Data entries
═══

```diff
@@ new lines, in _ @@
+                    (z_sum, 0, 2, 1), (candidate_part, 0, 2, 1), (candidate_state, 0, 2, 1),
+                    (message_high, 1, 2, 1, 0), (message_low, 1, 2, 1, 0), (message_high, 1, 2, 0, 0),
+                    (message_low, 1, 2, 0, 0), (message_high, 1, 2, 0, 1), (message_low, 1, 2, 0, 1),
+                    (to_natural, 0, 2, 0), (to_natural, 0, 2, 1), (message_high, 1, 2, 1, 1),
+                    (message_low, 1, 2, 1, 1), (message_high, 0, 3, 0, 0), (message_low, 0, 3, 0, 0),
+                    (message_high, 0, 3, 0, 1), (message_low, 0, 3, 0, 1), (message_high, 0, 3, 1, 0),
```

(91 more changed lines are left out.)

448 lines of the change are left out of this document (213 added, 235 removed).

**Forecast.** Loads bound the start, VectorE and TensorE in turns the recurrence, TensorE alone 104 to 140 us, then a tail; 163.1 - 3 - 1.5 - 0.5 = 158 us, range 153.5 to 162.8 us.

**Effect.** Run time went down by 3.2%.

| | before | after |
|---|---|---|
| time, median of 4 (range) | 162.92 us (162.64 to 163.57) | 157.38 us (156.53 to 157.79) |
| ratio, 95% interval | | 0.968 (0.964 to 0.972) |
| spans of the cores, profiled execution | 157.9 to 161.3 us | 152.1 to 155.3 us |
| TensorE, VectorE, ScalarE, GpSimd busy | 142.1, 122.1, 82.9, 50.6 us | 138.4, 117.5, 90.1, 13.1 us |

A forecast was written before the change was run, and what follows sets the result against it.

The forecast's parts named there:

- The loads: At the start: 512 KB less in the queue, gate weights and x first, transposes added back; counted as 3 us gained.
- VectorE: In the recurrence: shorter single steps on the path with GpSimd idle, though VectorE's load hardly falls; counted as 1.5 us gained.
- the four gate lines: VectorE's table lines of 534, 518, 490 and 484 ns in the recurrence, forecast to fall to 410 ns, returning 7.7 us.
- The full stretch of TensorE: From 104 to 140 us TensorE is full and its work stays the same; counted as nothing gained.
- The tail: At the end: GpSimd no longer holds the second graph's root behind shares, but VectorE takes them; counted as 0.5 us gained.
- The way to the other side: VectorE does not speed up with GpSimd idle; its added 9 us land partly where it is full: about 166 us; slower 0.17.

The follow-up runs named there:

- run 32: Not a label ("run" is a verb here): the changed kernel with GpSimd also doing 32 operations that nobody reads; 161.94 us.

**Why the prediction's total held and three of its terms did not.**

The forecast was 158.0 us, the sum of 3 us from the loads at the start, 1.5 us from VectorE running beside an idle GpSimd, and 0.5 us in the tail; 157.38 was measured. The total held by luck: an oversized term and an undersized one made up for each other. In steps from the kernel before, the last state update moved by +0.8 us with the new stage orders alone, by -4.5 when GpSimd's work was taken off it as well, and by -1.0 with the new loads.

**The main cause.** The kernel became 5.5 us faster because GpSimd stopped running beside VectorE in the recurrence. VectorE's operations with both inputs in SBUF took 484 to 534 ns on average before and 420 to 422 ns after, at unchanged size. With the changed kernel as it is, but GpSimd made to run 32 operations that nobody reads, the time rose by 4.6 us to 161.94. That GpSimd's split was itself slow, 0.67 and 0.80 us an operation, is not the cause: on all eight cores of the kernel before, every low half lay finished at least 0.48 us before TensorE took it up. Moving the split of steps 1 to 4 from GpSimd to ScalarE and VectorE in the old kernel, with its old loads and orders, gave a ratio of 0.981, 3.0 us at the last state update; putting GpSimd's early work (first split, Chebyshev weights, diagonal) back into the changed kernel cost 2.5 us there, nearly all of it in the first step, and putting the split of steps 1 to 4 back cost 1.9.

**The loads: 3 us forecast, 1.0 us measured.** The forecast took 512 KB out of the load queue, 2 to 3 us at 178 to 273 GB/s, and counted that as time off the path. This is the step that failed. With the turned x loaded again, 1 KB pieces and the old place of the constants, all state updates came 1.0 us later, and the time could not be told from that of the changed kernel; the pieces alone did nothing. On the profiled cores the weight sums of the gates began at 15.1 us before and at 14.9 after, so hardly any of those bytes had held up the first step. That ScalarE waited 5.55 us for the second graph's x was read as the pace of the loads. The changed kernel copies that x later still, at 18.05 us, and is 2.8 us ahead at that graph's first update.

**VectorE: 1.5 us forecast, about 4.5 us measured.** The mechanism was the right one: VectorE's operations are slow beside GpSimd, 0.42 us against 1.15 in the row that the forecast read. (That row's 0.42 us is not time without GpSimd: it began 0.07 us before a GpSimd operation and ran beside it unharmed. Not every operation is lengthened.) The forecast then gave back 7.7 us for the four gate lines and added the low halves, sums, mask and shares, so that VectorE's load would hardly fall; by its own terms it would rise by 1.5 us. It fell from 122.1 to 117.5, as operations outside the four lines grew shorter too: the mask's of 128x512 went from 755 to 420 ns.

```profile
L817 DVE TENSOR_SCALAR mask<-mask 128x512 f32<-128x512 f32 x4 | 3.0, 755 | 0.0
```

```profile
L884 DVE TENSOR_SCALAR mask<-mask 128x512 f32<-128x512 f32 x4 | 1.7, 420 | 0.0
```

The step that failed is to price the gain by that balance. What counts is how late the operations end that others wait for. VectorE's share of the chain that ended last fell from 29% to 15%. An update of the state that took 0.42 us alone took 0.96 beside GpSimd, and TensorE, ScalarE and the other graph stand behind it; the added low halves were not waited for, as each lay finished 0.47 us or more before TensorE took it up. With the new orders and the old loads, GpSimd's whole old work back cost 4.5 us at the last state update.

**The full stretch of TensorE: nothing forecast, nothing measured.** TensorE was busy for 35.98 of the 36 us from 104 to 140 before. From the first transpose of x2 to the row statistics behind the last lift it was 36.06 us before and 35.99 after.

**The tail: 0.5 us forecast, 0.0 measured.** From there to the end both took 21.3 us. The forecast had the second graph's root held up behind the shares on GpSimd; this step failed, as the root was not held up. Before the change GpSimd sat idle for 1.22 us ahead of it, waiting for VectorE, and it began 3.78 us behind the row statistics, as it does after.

═══

● **WHAT YOU SHOULD DO**
Leave out every line above except those from the line with "to 162.8 us." up to and including the line with "terms did not.**", and copy those exactly.

● **TASK RESPONSE**
**Forecast.** Loads bound the start, VectorE and TensorE in turns the recurrence, TensorE alone 104 to 140 us, then a tail; 163.1 - 3 - 1.5 - 0.5 = 158 us, range 153.5 to 162.8 us.

**Effect.** Run time went down by 3.2%.

| | before | after |
|---|---|---|
| time, median of 4 (range) | 162.92 us (162.64 to 163.57) | 157.38 us (156.53 to 157.79) |
| ratio, 95% interval | | 0.968 (0.964 to 0.972) |
| spans of the cores, profiled execution | 157.9 to 161.3 us | 152.1 to 155.3 us |
| TensorE, VectorE, ScalarE, GpSimd busy | 142.1, 122.1, 82.9, 50.6 us | 138.4, 117.5, 90.1, 13.1 us |

A forecast was written before the change was run, and what follows sets the result against it.

The forecast's parts named there:

- The loads: At the start: 512 KB less in the queue, gate weights and x first, transposes added back; counted as 3 us gained.
- VectorE: In the recurrence: shorter single steps on the path with GpSimd idle, though VectorE's load hardly falls; counted as 1.5 us gained.
- the four gate lines: VectorE's table lines of 534, 518, 490 and 484 ns in the recurrence, forecast to fall to 410 ns, returning 7.7 us.
- The full stretch of TensorE: From 104 to 140 us TensorE is full and its work stays the same; counted as nothing gained.
- The tail: At the end: GpSimd no longer holds the second graph's root behind shares, but VectorE takes them; counted as 0.5 us gained.
- The way to the other side: VectorE does not speed up with GpSimd idle; its added 9 us land partly where it is full: about 166 us; slower 0.17.

The follow-up runs named there:

- run 32: Not a label ("run" is a verb here): the changed kernel with GpSimd also doing 32 operations that nobody reads; 161.94 us.

**Why the prediction's total held and three of its terms did not.**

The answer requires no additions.